Туман рассеивается. Ненависть и злость подарили мне минутную ясность мыслей.
– Я хочу, чтобы ты прожила очень долгую жизнь, – говорю я. – Многие, многие годы. И чтобы каждый день своей жизни ты думала о том, что совершила. А когда тело вновь начнет тебя подводить – а оно начнет, не сомневайся, – я хочу, чтобы украденная частичка меня продлила твои страдания. Потому что ты не заслуживаешь смерти.
Выбившись из сил, я опускаюсь на матрас, словно в зыбучий песок. Грета по-прежнему стоит рядом.
– Уходи, – шепчу я.
– Одну минуту. Я зашла не просто так, – говорит она. – Завтра меня выписывают.
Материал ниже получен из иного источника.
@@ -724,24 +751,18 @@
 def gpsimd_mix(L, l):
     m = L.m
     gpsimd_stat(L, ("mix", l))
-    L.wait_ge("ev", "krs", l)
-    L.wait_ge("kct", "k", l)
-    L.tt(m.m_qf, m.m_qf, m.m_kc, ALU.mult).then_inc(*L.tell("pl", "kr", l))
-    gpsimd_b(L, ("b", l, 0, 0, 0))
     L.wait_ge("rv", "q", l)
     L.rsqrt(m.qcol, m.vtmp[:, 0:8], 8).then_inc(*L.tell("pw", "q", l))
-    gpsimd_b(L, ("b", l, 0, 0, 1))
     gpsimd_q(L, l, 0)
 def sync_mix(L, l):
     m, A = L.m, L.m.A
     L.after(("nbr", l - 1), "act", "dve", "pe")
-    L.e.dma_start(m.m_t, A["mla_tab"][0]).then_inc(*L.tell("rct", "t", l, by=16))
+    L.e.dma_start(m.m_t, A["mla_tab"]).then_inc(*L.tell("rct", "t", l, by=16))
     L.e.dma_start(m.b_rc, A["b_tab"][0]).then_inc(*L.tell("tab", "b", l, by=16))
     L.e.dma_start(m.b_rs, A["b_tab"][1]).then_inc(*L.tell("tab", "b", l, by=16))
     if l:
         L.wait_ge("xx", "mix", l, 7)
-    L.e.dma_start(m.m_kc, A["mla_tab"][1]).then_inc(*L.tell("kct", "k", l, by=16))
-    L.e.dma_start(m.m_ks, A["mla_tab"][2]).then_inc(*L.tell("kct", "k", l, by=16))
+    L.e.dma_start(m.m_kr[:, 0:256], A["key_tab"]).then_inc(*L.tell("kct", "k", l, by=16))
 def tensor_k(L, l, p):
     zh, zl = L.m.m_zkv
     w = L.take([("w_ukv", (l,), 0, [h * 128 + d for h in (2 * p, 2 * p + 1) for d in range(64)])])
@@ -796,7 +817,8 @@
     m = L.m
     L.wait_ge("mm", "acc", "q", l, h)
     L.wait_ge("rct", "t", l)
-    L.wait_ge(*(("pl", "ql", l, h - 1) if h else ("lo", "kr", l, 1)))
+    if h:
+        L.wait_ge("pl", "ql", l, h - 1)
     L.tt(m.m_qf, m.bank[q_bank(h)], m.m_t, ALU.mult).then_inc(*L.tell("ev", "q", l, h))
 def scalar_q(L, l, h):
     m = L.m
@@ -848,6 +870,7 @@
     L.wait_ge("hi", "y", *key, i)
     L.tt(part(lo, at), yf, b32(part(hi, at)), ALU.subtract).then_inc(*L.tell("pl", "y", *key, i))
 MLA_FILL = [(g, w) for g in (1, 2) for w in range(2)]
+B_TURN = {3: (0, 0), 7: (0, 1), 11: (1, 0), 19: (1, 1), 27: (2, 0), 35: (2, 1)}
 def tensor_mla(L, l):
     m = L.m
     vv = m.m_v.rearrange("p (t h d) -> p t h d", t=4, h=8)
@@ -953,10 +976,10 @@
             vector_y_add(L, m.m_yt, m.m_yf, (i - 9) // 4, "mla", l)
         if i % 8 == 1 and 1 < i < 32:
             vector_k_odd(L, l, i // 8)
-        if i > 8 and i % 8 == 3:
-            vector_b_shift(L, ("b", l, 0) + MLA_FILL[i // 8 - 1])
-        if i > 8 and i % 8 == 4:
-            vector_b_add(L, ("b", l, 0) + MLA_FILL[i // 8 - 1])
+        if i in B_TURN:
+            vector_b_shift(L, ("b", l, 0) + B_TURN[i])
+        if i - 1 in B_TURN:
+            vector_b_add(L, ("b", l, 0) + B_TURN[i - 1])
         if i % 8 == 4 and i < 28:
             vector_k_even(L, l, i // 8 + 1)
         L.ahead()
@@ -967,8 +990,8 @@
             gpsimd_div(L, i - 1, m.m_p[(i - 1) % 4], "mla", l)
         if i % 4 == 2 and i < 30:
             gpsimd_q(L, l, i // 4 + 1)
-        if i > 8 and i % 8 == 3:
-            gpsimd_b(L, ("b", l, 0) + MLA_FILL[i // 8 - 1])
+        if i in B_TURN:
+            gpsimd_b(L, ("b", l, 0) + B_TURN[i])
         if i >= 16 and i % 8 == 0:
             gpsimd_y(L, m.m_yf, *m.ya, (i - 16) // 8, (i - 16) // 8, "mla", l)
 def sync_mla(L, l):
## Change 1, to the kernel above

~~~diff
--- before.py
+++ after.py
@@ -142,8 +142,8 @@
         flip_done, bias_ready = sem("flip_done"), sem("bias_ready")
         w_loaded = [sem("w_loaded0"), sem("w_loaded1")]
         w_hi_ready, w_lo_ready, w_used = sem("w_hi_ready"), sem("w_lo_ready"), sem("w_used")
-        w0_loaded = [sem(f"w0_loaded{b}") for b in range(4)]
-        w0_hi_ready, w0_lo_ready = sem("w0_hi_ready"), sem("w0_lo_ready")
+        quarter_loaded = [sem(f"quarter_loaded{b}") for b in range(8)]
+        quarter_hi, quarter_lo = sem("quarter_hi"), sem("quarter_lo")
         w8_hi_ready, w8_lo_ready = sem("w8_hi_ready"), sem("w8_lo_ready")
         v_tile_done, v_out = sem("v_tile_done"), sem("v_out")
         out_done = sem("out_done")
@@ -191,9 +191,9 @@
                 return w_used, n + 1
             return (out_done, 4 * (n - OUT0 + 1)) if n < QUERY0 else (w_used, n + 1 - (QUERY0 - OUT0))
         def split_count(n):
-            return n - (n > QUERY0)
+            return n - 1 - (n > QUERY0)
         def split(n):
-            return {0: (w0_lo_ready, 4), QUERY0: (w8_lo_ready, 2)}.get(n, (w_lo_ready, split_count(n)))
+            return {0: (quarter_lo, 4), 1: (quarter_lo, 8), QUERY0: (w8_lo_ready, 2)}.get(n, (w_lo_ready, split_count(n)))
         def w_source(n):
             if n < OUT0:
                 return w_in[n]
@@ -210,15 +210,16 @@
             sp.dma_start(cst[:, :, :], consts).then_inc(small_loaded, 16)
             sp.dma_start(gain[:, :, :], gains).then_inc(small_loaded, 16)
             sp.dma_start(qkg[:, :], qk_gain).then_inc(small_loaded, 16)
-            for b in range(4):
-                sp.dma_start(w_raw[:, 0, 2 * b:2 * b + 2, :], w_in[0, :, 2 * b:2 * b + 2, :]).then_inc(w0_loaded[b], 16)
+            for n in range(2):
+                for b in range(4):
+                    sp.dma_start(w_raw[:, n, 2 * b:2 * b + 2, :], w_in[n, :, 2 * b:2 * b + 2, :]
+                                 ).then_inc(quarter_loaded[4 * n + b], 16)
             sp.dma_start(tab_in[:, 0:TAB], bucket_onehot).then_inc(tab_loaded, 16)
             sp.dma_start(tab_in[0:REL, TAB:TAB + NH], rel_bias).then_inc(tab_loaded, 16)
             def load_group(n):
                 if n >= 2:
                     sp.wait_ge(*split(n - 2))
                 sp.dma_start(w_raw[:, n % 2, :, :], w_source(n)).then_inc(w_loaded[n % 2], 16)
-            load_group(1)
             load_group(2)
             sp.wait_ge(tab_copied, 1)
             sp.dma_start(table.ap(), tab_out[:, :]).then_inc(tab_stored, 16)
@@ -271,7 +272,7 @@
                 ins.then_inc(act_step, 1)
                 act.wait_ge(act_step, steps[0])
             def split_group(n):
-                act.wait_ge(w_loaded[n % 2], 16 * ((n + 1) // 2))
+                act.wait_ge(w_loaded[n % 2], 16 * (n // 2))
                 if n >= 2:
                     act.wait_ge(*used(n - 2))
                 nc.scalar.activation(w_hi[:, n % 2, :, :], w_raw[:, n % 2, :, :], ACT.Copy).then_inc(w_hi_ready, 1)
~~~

Я вернусь в свою квартиру. Доктор Ник говорит, это поспособствует выздоровлению. Я зашла, чтобы сказать тебе об этом.
– Зачем?
Грета семенит к выходу. У самой двери она смотрит на меня в последний раз и говорит:
– Думаю, ты знаешь зачем.
И я действительно знаю, хотя и не сразу это осознаю. Если ее выписывают, значит, палату сможет занять кто-то другой.
Может, Марианна Дункан.
Может, дочь Чарли.
А значит, завтра меня здесь уже не будет.